Start with Middle Management in your Change Approach
Marl van der Toorn, Manager, Netherlands, Moderator
Following up the discussion “Bottom-up Approach Towards Organizational Change” I think that even in a bottom-up or top-down approach, the key to achieving a successful change in a (large) organization, is the middle management. Without the commitment of those managers not much will happen.

Also according to Patrick McGurk (Sept 2011), "middle managers have traditionally been seen as the organisational ‘linking pins’ (Likert 1961), a view which is echoed in more recent research on managerial work by Mintzberg (2009: 138), who finds that middle management is the place in which the organisation best integrates its activities. Balogun (2003), identified middle managers as ‘change intermediaries’. In this study, middle managers played the dual role of interpreting and ‘making sense’ of organisational change, both for themselves and their teams, and balancing the pressures of managing continuity of service with the implementation of change".

Due to the above, I recommend to:
1. Introduce an idea/change at the middle management level in an early stage.
2. Educate and coach those managers on achieving group/organizational goals instead of personal/departmental goals.

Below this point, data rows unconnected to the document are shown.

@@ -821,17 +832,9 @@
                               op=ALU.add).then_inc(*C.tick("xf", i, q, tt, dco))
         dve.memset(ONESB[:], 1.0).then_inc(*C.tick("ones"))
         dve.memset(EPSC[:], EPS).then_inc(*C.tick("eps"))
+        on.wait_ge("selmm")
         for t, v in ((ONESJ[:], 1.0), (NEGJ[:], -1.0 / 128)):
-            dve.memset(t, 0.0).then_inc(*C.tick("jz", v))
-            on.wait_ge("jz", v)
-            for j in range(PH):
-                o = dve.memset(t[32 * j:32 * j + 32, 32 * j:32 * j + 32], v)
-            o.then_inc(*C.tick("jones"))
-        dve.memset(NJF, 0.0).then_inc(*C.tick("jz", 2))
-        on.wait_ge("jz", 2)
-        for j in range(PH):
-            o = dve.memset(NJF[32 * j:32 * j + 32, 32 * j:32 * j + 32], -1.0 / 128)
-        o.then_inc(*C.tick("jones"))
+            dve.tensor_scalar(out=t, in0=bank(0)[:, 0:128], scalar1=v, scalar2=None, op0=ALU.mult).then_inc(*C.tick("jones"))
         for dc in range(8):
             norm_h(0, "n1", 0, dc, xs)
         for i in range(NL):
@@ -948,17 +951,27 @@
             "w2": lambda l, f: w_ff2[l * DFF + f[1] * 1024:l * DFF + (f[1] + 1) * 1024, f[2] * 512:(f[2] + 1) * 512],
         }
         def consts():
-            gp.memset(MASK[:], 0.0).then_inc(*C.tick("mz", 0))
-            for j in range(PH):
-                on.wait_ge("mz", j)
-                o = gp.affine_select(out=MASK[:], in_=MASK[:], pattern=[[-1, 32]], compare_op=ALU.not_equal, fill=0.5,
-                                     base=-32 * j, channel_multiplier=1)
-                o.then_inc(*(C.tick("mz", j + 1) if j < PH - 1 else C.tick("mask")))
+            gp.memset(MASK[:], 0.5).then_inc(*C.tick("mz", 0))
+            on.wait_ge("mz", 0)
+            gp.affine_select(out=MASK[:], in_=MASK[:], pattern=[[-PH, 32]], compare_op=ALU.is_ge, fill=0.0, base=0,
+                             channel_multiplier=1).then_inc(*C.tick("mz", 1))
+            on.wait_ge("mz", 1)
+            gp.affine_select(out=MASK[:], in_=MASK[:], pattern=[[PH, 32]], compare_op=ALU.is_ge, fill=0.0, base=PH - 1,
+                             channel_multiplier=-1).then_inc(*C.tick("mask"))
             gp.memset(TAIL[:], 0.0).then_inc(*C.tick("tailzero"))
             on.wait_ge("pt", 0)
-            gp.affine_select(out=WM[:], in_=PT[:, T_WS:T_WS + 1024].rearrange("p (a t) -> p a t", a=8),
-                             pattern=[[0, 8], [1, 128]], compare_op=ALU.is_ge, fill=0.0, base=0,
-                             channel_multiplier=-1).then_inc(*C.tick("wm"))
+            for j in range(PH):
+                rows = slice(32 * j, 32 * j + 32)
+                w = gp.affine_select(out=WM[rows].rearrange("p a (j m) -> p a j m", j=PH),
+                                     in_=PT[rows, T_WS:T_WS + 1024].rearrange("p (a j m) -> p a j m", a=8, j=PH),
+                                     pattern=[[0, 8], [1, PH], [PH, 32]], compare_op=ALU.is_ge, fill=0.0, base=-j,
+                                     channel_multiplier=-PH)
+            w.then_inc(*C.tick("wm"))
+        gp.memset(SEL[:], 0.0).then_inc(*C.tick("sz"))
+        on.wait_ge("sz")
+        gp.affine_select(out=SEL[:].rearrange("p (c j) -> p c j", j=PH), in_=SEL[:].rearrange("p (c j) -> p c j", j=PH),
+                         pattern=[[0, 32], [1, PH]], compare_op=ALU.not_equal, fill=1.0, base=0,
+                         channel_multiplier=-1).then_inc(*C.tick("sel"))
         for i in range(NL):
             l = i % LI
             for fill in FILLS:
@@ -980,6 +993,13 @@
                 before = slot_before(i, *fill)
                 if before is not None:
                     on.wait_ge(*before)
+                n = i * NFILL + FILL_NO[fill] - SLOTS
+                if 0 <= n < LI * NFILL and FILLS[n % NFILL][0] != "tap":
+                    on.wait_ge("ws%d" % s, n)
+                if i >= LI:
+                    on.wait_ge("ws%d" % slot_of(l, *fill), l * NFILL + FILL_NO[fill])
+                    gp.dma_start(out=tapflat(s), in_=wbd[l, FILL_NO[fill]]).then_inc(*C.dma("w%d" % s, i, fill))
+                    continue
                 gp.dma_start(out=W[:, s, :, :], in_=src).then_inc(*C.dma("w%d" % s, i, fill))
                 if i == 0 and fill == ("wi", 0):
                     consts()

Source: Patrick McGurk (Sept 2011) The Contingent Role of Management and Leadership Development for Middle Managers - Cases of Organisational Change from the Public Services

Change Management Starts in the Middle
Hor Kam Peng, Business Consultant, Malaysia, Member
Couldn't agree with you more, Marl! Top Management is expected to lead the change and best implementors are the middle managers as they are closer to the ground level. If they walk the talk and exhibit changed behavior, the rest will follow.
Office politics at times can be difficult to handle but if there is a common vision and mission and the teams work towards the organizational goals, the process will foster better communication and relationship.
These middle managers will also realize their personal goals along the way.

Middle-out Change Management
Andrew Blaine, Business Consultant, South Africa, Member
I agree entirely with your hypothesis and suggest it could be accurately named "Middle Spread Management"?!

Change-readiness, a Crucial Factor
Sonny Vicente, Coach, Philippines, Member
I agree that organizational change would have to be two pronged. Support from the top and buy-in from the implementing layer of management should be present to effect an effective and sustainable change. The challenge I believe would be the change-readiness of both top and middle management. Changes in capacity and competency can follow if not already in place when people are enrolled that a change should happen to effect a sustainable growth of the organization.

Mid-Managers Make it Happen or Not
Kathy Hevey, Management Consultant, United States, Member
I agree. Middle Managers can make or break a change initiative. They need to understand the reasons for it and consequences of not changing as well as those who have defined the change. The Mid-Managers are the ones who have to translate it to the rest of the organization.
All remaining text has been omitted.